◆ What to work on
Look through the listing below and say how many lines contain the word "VectorE". Nothing else belongs in the reply.

◆ Material supplied
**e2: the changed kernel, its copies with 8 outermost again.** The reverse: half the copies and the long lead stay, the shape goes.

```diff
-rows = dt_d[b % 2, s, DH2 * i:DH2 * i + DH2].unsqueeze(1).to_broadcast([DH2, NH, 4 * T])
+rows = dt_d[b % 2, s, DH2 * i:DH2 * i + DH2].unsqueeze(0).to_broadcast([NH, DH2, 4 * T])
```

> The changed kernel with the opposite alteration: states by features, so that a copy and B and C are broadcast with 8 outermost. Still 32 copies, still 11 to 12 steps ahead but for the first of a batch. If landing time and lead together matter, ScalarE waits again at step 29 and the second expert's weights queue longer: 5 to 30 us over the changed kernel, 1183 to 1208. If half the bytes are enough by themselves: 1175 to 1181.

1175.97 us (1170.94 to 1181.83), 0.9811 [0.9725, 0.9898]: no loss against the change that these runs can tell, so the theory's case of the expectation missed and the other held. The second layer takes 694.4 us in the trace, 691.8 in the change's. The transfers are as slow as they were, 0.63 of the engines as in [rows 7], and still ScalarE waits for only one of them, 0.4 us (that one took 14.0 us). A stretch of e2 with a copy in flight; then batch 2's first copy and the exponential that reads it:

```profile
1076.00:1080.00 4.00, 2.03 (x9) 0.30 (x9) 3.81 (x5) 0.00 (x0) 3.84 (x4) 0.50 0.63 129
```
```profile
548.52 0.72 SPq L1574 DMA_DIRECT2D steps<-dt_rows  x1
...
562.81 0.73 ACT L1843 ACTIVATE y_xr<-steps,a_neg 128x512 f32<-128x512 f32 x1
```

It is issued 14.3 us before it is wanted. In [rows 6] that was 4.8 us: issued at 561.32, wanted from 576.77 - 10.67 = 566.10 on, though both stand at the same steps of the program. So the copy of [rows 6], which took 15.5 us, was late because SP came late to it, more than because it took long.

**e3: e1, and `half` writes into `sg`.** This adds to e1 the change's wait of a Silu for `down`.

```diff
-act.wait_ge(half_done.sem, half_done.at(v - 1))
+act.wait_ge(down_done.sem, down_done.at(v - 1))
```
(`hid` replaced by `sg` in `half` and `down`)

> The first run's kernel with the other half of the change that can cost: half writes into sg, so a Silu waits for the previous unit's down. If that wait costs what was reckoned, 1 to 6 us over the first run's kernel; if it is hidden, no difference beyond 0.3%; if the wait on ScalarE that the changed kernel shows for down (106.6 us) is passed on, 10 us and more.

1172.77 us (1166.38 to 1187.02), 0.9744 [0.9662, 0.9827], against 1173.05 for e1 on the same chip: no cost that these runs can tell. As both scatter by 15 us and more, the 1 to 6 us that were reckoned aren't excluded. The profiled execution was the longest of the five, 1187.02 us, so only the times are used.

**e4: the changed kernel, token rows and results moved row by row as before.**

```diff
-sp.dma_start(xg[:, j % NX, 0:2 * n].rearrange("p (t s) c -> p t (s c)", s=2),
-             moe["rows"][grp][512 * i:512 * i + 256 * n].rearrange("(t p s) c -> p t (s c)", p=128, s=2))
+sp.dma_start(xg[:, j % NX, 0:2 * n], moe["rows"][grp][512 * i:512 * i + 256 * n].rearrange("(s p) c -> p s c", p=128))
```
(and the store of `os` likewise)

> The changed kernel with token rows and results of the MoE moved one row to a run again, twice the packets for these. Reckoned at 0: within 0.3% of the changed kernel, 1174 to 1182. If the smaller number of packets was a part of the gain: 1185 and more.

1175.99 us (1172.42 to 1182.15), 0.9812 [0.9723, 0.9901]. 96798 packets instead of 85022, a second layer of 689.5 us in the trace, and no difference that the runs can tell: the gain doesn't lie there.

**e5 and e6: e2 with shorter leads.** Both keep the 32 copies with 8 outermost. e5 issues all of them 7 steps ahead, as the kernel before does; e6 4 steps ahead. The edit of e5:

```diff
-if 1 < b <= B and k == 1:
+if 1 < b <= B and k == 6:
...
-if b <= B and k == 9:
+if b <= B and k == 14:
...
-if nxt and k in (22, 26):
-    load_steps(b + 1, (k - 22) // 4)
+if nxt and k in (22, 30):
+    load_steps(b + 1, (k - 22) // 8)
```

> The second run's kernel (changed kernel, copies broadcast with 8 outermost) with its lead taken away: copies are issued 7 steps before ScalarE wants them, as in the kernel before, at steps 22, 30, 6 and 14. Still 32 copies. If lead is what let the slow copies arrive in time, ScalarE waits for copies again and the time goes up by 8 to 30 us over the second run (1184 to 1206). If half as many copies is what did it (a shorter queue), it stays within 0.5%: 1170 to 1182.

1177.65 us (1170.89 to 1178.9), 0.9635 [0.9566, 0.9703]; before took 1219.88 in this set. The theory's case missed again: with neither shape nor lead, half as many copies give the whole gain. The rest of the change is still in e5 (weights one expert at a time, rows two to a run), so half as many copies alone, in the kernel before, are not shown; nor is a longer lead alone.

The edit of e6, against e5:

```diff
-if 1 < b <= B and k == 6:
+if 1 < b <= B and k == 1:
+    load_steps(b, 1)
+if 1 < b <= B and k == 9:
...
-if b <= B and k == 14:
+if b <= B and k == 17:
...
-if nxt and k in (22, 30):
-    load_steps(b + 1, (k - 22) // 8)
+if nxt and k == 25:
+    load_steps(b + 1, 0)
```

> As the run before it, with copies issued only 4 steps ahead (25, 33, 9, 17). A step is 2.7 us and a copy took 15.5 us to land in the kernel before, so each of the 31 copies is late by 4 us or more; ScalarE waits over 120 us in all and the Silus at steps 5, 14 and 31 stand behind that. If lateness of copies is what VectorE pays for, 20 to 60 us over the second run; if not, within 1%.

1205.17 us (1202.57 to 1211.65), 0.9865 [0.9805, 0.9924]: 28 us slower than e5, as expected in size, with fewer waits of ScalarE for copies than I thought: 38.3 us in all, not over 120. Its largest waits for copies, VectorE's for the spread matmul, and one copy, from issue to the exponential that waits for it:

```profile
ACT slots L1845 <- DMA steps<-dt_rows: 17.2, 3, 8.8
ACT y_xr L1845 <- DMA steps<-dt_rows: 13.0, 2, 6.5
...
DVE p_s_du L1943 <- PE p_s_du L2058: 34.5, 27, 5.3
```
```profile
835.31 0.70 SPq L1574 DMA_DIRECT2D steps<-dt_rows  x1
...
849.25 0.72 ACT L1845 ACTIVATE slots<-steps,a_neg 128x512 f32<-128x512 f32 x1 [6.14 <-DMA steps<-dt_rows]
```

◆ Expected output
2